Court Opinion

ID: 1877309
Source: CourtListenerOpinion
Date Created: 2013-10-30 07:41:58.081227+00
Date Added: 2024-06-11T10:40:50.830845
License: Public Domain

113 So. 2d 476 (1959)
SHREVEPORT AUTO FINANCE CORPORATION, Plaintiff-Appellee,
v.
Chester A. HARRINGTON, Defendant-Appellant.
No. 9043.
Court of Appeal of Louisiana, Second Circuit.
June 16, 1959.
Louis Lyons, Bossier City, for appellant.
Tooke, Tooke & Gallagher, Shreveport, for appellee.
HARDY, Judge.
Plaintiff brought this suit as the owner and holder of a promissory note executed by the defendant in the principal sum of $300. From a judgment in favor of plaintiff for the amount of the note with interest, attorney's fees and costs, the defendant has appealed.

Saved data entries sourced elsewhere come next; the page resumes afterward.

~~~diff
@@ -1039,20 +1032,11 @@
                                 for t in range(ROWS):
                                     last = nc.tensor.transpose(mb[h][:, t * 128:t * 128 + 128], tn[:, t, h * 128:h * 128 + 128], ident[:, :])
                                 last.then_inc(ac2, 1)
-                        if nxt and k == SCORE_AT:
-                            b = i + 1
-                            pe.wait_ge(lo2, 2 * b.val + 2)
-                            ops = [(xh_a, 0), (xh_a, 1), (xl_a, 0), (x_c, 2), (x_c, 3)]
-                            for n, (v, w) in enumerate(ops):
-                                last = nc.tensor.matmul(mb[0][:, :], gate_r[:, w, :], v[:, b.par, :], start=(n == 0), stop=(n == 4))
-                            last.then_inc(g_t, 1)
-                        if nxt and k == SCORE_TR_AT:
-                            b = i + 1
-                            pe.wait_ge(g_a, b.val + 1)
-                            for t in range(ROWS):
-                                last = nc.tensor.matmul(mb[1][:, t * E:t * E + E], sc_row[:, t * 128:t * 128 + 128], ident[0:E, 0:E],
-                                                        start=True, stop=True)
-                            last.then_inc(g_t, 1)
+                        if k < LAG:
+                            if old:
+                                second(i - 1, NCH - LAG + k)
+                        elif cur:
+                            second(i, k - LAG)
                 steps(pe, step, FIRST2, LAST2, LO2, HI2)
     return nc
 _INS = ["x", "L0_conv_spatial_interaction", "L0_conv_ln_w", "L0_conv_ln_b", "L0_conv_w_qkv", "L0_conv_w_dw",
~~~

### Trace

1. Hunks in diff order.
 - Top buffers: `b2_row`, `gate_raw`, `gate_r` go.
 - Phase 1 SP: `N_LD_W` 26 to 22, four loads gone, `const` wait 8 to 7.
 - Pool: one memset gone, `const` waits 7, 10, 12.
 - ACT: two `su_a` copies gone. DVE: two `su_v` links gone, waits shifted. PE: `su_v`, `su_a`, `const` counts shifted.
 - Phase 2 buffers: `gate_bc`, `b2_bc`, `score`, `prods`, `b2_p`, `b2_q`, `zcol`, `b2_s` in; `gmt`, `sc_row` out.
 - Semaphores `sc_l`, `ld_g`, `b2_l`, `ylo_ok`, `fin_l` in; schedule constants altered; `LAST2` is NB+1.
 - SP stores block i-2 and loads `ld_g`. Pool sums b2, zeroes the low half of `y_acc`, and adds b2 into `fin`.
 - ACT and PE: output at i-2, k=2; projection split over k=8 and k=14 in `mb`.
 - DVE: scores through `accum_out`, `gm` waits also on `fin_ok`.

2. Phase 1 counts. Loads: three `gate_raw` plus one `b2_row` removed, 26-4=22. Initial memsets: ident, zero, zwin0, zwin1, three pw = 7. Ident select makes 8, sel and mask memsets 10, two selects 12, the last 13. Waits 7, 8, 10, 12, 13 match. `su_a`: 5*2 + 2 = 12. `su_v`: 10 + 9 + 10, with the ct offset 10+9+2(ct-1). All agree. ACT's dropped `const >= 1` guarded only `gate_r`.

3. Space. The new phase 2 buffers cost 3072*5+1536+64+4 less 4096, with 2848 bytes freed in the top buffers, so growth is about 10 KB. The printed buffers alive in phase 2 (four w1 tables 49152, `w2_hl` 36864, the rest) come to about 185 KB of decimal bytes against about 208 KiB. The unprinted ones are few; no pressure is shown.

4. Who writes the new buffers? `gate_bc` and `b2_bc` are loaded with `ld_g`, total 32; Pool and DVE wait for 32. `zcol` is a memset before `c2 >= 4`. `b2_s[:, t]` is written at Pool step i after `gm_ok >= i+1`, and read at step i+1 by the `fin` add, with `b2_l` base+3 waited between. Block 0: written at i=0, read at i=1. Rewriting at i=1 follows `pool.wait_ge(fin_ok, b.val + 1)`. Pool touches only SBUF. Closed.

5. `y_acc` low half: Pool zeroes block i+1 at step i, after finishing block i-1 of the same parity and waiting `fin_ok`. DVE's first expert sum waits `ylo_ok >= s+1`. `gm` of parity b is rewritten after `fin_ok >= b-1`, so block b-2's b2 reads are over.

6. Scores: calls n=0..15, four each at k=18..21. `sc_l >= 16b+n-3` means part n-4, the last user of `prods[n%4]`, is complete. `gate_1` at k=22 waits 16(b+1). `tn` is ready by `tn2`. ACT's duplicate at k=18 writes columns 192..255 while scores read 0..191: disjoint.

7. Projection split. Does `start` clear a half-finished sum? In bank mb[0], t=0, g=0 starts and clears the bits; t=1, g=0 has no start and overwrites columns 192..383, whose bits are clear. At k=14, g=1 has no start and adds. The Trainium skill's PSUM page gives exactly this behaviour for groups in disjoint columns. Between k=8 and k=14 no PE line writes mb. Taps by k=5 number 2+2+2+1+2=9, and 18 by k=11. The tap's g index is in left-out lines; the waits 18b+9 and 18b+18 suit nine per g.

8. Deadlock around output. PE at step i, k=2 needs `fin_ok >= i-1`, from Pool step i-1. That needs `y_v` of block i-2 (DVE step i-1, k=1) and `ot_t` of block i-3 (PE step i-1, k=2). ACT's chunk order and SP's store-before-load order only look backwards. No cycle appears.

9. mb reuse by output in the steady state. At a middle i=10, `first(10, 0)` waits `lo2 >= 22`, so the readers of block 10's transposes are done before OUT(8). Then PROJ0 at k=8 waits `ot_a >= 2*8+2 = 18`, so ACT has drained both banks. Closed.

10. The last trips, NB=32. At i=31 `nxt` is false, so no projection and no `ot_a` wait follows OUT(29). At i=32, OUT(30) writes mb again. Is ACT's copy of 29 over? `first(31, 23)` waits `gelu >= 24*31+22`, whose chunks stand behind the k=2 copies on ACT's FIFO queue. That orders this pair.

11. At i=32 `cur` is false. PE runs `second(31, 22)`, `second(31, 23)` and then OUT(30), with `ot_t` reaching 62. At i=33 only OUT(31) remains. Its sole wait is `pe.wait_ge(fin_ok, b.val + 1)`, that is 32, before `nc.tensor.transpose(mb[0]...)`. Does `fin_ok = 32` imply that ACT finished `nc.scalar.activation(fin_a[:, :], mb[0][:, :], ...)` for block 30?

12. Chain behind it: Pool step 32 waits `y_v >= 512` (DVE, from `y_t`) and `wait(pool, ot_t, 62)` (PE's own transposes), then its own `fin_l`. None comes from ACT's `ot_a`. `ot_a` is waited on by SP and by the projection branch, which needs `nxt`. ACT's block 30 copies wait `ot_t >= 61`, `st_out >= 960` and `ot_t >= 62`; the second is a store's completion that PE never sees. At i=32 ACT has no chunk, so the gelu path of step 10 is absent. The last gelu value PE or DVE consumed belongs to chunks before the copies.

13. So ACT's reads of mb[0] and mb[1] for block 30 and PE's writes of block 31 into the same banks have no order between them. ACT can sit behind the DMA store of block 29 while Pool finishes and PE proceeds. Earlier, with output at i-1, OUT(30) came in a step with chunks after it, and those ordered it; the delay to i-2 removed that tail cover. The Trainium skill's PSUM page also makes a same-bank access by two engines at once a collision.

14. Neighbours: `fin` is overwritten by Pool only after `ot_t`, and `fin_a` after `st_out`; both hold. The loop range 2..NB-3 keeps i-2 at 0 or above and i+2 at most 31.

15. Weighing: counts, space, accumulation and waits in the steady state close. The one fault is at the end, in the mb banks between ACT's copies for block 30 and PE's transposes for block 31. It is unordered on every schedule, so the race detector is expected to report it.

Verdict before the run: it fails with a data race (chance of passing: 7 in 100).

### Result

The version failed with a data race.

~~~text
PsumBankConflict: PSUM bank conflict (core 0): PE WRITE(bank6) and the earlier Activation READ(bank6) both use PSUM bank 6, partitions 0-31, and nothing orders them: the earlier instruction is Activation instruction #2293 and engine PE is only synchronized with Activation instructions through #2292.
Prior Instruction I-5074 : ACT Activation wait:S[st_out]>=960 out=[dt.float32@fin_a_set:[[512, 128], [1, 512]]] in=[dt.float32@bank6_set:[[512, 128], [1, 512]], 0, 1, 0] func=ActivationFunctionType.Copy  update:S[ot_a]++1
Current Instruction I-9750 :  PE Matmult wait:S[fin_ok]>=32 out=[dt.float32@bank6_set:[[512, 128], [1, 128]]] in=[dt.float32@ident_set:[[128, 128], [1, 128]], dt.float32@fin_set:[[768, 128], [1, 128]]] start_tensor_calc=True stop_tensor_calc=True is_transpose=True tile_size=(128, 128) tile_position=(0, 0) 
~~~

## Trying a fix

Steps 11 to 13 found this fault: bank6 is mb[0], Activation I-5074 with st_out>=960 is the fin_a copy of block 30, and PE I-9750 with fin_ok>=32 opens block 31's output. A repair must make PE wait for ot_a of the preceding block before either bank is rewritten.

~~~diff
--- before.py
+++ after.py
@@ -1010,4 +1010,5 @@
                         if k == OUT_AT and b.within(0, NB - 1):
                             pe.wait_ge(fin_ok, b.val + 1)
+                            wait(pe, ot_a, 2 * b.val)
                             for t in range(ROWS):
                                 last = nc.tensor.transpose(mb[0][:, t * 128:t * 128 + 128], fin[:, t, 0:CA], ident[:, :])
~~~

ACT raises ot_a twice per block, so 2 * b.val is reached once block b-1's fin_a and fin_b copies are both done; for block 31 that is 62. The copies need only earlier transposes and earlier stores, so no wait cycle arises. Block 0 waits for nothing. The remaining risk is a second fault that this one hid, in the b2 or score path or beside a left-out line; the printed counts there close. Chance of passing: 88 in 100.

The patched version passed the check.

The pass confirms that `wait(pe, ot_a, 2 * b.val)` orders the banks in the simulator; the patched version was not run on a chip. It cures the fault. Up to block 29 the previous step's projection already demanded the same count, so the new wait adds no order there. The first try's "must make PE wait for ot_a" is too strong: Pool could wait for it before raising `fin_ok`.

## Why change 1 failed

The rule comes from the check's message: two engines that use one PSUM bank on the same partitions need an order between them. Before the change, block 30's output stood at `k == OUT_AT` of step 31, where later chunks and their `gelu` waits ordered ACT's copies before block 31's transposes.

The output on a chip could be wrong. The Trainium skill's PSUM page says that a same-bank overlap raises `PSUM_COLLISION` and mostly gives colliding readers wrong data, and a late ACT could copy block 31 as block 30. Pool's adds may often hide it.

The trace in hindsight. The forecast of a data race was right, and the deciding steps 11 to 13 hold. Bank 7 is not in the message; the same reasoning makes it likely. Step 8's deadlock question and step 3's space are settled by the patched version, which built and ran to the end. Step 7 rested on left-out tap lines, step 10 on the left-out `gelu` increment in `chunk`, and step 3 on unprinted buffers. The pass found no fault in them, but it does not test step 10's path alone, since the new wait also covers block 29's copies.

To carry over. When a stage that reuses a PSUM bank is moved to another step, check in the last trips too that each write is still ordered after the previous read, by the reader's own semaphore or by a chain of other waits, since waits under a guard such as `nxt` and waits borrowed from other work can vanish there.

The testimony on trial of this case was not transcribed, and a stipulation of fact was executed by counsel for the parties *477 litigant and filed in the record. The stipulation recites that defendant bought an automobile from the Saxon Auto Sales, making a small down payment and giving a note for the balance; that he found himself unable to meet his obligation on the note and advised the Saxon Auto Sales that he wished to surrender the car and be relieved of the balance due; that "Saxon Auto Sales agreed to allow him to do this, explaining that market value of the car had dropped, and it would be necessary to give a note for $300, to reimburse them for the loss. Defendant gave the note and signed title to the car." Upon defendant's failure to make payment of the $300 note, this suit was instituted by plaintiff, Shreveport Auto Finance Corporation, which was named as payee in the note.
Defendant pleads lack of consideration on the ground that the transaction which gave rise to the execution of the note sued upon was in direct violation of the provisions of LSA-R.S. 13:4106 and 13:4107.
The provisions of the statutes relied upon have been so uniformly interpreted by the courts of this State that their clear intent, purpose and the strict construction thereof as pronouncements of public policy no longer admit of dispute. As was stated, by our brethren of the First Circuit, in David Investment Co. v. Wright, La.App., 89 So. 2d 442, the stringent public policy provisions of LSA-R.S. 13:4106 absolutely prohibit the rendition of a deficiency judgment in favor of a mortgage creditor in instances where such creditor has provoked a sale, judicial or private, without the benefit of appraisement. The same principle had previously been announced and followed by the same court in Soileau v. Pitre, La.App., 79 So. 2d 628, and by this court in Farmerville Bank v. Scheen, La. App., 76 So. 2d 581. One of the latest pronouncements to the same effect was by the Orleans Court in Atlas Finance Corporation v. Whitehead, La.App., 99 So. 2d 481.
We think there is no question as to the error of law which is reflected by the judgment appealed from, and, accordingly,
It Is Ordered, Adjudged And Decreed that the judgment appealed from be, and it is, annulled, set aside and reversed, and there is now judgment in favor of defendant-appellant, Chester A. Herrington, rejecting plaintiff's demands at its cost.